First post in a few months since I've been busy building a "DAW-less" rig to make sequenced/electronic music with. I'm also deliberately taking time off from soldering, since I use leaded solder and probably have more of the stuff in my blood than I should after 4+ years of almost daily circuit building.
BUT since I am currently having to build quite a few of these things (seven in total) to properly mute all the channel strips on my mixer (some of them pop when I feed them too hot of a bass signal), I thought I might share my layout.
This is, essentially, a standalone active mute switch with an optional dedicated tuner output. I adapted it from a GuitarPCB design, and if you fancy something neater than stripboard, you can buy kits from Müsikding or PCBs directly from GuitarPCB.
This drawing includes some suggested modifications from GuitarPCB - most notably, the gain boost pot - which can be omitted and replaced with a simple jumper for just slightly above unity. The 470nF capacitors are my preferred values for maintaining low end integrity. The original build doc calls for 220nF caps in those four positions.
Any dual op amp will do - TL072's work fine. I've been using NE5532's in order to keep it clean and safely allow for the jump to an 18v supply (just use caps that are rated to a minimum 35 volts!).
You can also use a 3PDT stomp switch, of course - but only two columns of lugs are necessary - which is why the drawing is for a DPDT stomp.
The original build doc calls for a common-anode, bi-color LED but I've no experience with those, other than I have read that they can be kind of on the dim side. I've got horrible peripheral vision and need my LEDs to be visible from space, so I went with two standard 5mm diodes for separate active and mute indicators.
Also - if you don't want the dedicated, always-on, tuner pedal out - you can just omit the polarized 2u2 capacitor, as well as the cut that is just to the right of the cathode of that cap. One less 1/4" jack to solder!

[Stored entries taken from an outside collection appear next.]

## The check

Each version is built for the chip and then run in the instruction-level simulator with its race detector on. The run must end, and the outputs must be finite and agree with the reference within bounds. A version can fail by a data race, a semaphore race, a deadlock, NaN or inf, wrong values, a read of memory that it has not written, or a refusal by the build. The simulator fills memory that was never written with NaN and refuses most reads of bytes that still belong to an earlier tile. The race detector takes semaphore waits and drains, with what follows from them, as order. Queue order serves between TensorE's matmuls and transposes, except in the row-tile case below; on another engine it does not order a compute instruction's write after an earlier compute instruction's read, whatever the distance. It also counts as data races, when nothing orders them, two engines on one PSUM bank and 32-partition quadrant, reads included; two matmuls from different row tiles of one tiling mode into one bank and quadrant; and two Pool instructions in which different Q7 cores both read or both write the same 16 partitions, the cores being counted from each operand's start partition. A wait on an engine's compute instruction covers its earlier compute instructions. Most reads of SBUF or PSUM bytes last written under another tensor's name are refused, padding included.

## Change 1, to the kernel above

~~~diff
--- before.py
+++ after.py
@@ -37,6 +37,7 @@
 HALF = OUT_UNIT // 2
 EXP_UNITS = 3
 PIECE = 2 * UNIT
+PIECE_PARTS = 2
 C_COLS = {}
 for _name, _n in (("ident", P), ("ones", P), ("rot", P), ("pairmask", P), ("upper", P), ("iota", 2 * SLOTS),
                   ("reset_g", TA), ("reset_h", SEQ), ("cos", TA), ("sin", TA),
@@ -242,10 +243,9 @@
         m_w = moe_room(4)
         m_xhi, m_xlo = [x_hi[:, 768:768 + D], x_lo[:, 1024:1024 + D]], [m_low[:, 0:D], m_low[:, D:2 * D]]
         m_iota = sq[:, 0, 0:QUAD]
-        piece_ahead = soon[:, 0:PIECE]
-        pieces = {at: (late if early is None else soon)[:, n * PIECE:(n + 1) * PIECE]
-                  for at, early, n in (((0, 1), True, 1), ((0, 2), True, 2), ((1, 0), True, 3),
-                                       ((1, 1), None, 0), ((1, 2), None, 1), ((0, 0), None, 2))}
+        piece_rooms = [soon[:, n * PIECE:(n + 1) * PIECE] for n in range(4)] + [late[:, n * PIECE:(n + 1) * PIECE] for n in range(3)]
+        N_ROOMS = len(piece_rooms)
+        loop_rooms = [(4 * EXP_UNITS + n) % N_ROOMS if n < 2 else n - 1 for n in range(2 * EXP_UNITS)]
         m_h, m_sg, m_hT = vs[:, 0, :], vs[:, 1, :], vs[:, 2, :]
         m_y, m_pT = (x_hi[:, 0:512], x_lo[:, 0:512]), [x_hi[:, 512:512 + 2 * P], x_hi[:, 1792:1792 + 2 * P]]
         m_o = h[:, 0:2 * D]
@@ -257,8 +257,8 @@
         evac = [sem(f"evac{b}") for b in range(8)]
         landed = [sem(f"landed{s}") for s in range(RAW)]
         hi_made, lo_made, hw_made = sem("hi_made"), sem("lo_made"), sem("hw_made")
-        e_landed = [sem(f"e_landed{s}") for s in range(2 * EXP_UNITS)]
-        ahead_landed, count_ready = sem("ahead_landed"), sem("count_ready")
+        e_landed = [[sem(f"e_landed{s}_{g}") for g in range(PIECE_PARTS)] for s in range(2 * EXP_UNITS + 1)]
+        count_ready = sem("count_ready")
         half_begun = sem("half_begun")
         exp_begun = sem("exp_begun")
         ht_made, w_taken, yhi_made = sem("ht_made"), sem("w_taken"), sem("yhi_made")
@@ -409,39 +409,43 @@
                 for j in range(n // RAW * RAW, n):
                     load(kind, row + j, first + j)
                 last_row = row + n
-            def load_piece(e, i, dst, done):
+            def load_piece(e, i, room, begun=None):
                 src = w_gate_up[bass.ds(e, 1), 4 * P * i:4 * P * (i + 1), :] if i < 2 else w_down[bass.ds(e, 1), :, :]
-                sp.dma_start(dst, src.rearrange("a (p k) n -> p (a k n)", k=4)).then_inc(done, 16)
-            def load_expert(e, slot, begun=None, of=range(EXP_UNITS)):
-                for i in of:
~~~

The original goal of the designer of this circuit was to allow you to still use your tuner while totally removing it from your signal path. While replacing it with a decent, modifiable buffer/signal driver. As it is designed, the tuner is always on and pitch detecting - you just choose whether or not you want your signal active or muted.
It's a pretty simple utility build that works great, with NO popping or signal bleed. It's definitely in the "I didn't realize how badly I needed one of these until I built it" category for me.